\input twocolumn
%\magnification\magstep1 \nopagenumbers%\parskip=12 pt plus 4pt minus 4pt  
%\advance \hsize by .4in\advance \hoffset by -.2in
%\advance \vsize by .4in \advance \voffset by -.2in
\nopagenumbers
\def \chapno{9} %roman for chapters; arabic for problem sets; 
\newcount\notenumber \notenumber=1
\def\problem#1{\par\medskip\noindent \chapno .\the\notenumber \global\advance
\notenumber by 1 ~{\sl #1}\quad}
\def\?#1{ } 
\line{Physics 352 \hfill Spring, 1995 \hfill Problem Set \chapno \hfill Due
date: 
Th. June 1}\smallskip\hrule\bigskip

\head{Monte-carlo linear response} In class we showed that the response to a
weak perturbation could be deduced from the fluctuations of the unperturbed
system.  If the perturbation changed the configuration energy $E(c)$ by an
amount $\Delta E(c) \definedas f(t) A(c)$, then the average of another system
variable $B(c)$ could be expressed as 
$$
\expectation{B}_f(t) - \expectation{B}_0 = \integral_{-\infinity}^t dt' ~ 
\chi_{AB}(t-t') f(t')
,$$
where
$$
\chi_{AB}(t) = -\beta {d\over dt}\expectation{
(A(0)-\expectation{A}) (B(t) -\expectation{B})
}_0 .$$
We showed this for systems where the time development between a perturbation at
time $t'$ and its response at time $t$ was {\it deterministic}: Given a
particular initial configuration $c'$ at time $t'$, the later configuration $c$
appearing at time $t$ was uniquely determined.  You might well be skeptical
about this requirement, since we seem to be using it over times where we would
not expect to know the final configuration uniquely.
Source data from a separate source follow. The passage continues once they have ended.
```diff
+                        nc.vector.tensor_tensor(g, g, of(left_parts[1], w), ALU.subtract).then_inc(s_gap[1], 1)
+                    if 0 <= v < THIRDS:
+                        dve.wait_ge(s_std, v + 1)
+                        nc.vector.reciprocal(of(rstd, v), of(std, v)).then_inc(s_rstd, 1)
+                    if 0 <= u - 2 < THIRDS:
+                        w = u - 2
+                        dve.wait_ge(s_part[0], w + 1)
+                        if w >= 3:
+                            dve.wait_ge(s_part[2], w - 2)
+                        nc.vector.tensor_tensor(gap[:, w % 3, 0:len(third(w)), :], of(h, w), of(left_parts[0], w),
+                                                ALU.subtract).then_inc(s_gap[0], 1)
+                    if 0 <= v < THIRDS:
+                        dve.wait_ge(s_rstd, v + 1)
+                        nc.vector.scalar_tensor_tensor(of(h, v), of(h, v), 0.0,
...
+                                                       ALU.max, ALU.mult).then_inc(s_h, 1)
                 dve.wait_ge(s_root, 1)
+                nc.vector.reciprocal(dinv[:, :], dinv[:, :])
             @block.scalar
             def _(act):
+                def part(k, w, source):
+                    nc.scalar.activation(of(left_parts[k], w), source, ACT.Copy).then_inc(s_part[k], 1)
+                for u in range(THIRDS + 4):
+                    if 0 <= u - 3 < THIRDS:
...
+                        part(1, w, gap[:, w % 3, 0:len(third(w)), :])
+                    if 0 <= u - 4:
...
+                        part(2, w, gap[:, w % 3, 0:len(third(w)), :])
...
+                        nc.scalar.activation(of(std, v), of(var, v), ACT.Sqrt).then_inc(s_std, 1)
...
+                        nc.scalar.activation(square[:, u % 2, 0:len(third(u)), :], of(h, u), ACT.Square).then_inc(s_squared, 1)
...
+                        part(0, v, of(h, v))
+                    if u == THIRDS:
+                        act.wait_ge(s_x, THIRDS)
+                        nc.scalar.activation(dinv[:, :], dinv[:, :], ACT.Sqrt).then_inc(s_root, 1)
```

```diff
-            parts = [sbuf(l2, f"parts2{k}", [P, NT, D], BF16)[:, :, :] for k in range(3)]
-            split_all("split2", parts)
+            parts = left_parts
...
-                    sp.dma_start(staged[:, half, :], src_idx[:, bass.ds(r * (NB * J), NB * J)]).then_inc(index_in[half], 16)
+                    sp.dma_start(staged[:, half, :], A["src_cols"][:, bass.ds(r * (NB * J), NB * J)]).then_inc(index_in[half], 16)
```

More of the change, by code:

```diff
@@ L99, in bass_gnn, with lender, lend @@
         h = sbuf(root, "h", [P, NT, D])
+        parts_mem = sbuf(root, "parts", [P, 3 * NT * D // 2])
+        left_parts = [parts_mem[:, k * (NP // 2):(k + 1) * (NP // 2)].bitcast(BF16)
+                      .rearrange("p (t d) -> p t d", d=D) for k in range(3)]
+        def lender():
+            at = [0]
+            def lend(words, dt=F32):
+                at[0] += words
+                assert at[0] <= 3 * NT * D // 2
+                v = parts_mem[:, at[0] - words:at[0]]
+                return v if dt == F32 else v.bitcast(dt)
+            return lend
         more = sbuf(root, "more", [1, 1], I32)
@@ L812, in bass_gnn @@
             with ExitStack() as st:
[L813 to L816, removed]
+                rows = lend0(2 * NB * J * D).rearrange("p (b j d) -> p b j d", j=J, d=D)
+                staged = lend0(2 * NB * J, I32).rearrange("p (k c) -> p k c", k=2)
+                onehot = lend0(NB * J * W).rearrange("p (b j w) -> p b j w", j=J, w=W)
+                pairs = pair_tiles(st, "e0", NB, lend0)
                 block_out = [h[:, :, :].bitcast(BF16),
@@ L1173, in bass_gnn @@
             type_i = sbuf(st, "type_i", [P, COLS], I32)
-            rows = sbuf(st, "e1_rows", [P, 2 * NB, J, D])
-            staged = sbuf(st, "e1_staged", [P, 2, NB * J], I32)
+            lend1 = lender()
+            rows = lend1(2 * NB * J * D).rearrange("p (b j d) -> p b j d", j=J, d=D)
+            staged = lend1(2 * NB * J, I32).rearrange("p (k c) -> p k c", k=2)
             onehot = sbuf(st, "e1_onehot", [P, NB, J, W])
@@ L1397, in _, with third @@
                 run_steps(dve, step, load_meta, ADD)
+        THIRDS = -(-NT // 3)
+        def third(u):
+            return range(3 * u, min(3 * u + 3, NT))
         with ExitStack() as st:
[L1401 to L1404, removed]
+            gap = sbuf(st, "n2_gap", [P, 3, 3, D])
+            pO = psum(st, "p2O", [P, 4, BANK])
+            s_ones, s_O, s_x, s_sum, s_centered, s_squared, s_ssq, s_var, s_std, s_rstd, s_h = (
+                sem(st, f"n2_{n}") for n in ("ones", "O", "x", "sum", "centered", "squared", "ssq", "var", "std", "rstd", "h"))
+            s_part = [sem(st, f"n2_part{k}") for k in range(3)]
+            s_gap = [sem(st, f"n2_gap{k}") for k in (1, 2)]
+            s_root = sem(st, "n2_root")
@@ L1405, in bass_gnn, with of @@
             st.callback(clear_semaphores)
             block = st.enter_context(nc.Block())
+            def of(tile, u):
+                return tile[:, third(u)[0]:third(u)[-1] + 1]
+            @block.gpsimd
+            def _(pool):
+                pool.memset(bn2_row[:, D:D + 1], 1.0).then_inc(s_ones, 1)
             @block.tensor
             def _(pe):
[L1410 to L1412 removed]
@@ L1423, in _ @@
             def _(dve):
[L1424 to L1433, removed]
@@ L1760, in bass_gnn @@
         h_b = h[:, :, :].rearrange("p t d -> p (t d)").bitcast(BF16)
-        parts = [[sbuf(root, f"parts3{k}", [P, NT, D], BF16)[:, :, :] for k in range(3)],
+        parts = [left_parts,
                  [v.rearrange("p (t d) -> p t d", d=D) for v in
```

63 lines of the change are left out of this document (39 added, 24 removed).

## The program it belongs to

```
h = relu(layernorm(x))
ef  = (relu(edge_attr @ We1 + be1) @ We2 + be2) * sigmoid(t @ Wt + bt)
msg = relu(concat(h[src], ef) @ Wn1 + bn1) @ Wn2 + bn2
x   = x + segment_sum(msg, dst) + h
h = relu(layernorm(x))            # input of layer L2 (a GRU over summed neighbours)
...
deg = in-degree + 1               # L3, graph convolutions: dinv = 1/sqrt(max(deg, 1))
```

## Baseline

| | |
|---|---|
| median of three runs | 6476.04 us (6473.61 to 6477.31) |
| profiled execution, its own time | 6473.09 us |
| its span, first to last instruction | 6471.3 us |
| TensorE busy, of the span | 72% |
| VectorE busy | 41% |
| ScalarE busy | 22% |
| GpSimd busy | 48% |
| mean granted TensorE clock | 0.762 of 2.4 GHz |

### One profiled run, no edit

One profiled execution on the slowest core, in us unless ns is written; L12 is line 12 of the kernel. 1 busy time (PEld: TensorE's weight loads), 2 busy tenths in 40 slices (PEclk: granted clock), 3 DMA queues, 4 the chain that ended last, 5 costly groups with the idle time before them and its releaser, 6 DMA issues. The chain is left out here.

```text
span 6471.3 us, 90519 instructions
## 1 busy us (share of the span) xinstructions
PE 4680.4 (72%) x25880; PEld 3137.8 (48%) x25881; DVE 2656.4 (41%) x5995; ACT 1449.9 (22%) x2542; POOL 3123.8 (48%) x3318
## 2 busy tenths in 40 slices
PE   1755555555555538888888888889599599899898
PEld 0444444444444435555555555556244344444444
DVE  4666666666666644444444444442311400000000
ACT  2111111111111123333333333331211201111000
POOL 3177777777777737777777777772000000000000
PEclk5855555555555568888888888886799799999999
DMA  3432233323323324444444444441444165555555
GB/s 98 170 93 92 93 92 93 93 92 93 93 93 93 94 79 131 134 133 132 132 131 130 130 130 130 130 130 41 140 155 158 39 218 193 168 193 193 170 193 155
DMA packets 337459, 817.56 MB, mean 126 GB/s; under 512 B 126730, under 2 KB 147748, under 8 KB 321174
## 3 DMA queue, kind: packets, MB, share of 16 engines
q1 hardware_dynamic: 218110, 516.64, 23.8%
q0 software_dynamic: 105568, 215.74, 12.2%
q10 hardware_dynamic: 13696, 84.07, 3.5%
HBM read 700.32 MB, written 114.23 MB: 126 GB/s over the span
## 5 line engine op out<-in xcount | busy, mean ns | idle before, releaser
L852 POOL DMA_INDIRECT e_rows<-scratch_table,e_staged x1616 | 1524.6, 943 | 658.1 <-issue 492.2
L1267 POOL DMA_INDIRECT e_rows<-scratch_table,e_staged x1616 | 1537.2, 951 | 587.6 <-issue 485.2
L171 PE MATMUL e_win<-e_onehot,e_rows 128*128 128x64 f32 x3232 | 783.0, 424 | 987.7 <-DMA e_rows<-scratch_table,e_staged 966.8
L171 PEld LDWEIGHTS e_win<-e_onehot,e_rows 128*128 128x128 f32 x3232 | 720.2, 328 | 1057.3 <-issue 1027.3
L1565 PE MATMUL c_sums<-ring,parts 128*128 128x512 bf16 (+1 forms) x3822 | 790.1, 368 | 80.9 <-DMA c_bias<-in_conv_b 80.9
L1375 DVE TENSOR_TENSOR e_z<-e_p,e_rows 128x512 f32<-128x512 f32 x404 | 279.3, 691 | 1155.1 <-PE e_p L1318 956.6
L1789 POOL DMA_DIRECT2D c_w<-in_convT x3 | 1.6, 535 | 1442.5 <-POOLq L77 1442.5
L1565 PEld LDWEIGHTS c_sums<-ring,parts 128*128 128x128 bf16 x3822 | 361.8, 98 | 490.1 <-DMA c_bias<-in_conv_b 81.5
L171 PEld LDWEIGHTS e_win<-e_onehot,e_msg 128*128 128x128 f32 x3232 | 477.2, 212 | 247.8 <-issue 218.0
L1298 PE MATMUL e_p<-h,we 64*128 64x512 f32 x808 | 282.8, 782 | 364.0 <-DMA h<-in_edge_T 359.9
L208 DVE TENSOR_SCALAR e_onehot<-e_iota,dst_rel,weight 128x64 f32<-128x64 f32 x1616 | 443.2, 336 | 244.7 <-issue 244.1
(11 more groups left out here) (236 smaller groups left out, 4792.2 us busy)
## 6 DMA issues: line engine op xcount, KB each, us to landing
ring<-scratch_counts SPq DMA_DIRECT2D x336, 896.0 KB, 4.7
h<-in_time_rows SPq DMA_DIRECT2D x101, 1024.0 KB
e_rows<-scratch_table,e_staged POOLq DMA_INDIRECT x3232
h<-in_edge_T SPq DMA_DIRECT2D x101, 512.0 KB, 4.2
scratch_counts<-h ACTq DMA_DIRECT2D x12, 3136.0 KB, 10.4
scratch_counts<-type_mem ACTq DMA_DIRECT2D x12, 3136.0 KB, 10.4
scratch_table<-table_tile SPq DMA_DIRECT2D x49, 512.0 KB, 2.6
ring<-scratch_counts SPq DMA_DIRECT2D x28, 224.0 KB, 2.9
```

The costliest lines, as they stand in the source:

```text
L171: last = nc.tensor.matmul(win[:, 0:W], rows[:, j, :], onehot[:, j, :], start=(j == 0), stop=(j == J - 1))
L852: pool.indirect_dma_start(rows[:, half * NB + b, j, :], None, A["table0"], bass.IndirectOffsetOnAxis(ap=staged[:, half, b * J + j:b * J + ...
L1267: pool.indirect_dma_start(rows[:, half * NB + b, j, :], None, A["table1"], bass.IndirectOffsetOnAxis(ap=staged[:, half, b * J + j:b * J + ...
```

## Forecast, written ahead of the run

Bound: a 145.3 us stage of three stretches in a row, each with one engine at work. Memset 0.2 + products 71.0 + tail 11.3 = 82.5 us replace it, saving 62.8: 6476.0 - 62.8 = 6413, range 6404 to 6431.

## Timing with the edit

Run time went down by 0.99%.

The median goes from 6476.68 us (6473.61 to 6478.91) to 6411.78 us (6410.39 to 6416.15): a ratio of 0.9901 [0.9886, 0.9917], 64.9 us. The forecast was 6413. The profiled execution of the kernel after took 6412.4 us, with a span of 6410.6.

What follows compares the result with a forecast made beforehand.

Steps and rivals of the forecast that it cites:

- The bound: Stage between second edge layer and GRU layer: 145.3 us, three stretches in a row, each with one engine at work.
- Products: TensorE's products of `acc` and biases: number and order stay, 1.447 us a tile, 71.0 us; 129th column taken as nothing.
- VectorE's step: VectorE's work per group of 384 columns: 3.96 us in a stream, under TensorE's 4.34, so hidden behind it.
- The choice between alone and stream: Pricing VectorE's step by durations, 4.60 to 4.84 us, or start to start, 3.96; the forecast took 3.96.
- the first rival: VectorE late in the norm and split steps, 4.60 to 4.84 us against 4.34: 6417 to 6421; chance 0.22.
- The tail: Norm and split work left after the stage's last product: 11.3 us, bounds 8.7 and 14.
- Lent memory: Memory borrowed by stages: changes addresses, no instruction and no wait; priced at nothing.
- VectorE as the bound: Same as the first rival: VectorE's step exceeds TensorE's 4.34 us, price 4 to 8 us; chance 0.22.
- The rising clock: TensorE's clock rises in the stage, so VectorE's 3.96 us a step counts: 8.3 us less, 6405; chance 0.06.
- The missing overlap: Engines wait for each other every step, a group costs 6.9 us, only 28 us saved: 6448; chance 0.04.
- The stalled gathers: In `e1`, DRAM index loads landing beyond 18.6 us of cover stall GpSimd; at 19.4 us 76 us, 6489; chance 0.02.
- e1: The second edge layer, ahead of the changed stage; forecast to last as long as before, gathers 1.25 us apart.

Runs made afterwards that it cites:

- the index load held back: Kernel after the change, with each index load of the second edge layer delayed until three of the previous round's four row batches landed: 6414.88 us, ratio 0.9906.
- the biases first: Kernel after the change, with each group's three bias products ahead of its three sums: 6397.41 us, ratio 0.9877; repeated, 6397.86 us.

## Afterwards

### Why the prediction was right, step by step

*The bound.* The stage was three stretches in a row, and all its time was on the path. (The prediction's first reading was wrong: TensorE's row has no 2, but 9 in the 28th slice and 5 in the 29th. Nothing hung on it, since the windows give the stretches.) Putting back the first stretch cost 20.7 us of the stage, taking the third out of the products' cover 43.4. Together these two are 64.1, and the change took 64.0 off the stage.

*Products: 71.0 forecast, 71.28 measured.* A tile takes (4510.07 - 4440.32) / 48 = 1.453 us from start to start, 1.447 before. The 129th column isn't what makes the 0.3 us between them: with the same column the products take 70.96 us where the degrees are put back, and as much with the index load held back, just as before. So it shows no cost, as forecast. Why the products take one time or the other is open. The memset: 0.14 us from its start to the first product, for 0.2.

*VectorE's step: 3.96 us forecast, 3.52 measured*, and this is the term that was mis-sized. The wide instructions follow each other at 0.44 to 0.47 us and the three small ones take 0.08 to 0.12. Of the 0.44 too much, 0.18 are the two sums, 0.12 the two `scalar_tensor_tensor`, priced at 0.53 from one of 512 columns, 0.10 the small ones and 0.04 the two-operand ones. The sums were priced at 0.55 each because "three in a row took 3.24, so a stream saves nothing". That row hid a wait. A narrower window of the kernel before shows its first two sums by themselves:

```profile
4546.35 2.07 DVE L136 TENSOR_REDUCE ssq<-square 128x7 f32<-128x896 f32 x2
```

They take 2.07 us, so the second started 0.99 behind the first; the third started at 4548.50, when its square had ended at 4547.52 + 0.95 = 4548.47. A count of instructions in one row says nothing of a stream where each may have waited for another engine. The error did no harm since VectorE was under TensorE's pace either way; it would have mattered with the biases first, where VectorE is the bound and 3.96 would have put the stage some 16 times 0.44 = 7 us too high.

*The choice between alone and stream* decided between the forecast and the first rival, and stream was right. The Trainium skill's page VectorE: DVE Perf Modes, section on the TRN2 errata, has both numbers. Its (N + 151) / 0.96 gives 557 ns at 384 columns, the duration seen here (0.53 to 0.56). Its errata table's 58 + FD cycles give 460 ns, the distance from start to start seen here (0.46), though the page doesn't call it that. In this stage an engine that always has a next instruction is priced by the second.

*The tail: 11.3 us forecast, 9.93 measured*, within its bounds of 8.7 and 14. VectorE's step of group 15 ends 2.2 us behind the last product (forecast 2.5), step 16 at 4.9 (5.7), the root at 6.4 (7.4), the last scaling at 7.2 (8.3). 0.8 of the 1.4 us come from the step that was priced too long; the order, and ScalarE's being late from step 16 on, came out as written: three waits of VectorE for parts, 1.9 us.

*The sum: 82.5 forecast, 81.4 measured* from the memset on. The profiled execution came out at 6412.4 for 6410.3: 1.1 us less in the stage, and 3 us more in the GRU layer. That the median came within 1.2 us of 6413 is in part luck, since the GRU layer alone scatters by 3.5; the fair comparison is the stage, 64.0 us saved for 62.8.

Happily, this is not a worry.  The fluctuation-response theorem above is true
even when the dynamics is not deterministic.  In particular, the theorem is
true if the dynamics is {\it Monte-Carlo} dynamics.  In non-deterministic
dynamics, if we are given an initial configuration $c'$ we don't know the
later configuration $c$.  But we do know the {\it conditional probability}
$q(c', c, t)$ (My convention, following Handout D, is to list the earlier
configuration first.)  Knowing this $q$, we are able to find the {\it average}
of an observable $B$ if it is measured a time $t$ after the system was known
to be in configuration $c'$.  We call this conditional average $B(t, c')$. 
Using this definition of $B(t, c')$, the rest of the derivation of the
fluctuation-response theorem as given in class follows.  In particular, if a
small, constant $f$ is applied the probability that the system is in
configuration $c'$ is given by its equilibrium value $p_f \definedas e^{-\beta
E(c') - \beta fA(c')}/\sum_{c''} e^{-\beta E(c'') -\beta f A(c'')}$.  If the
field
$f$ is removed at time 0, the average
$\bar B(t)$ at a time $t$ is given by 
$$\eqalign{
\bar B(t) - \expectation{B}_0 =& \sum_{c'} p_f(c') \quad \quad \sum_{c} q(c', c,
t) (B(c) - \expectation{B}_0)\cr
 =& f \sum_{c'} \left .{\partial p_f\over \partial f}\right
|_{f=0} (B(t, c')- \expectation{B}_0)\cr
=& \beta f \sum_{c'} p_0(c') (A(c') -
\expectation{A}_0) (B(t, c')- \expectation{B}_0) \cr
&\definedas  \beta f \expectation{(A -
\expectation{A}_0) (B(t) - \expectation{B}_0)}. }
$$
 
\problem{Monte-carlo random walk} Consider the monte-carlo simulation where a
particle on a one-dimensional ring lattice of length $L$ is moved randomly
one step to the left or to the right in a time step.  On this ring, the site with
$i=L$ is the same as the the site with $i=0$. The probability that the particle
is at site $i$ at time step $t$ is $p(i, t)$.
\item{a)}
Show that at any time 
$$
\partial p(i) /\partial t \definedas p(i, t+1) - p(i, t)
= {\rm const} [p(i-1, t) + p(i+1, t) - 2 p(i, t)]
.$$
What is the prefactor?
\item{b)}
If $p(i)$ is initially a sine wave, $p(i, 0) = \sin(2\pi/L ~ ki)$, show that 
$p(i, t) = p(i, 0) \exp(-t/\tau(k))$.  (In addition to this sine wave, there
should be an added constant, so that the total $p$ is positive.  Since the
equation for $p$ is linear, we are free to add a constant in this way.)  Find the
decay time $\tau(k)$ as a function of the mode number $k$.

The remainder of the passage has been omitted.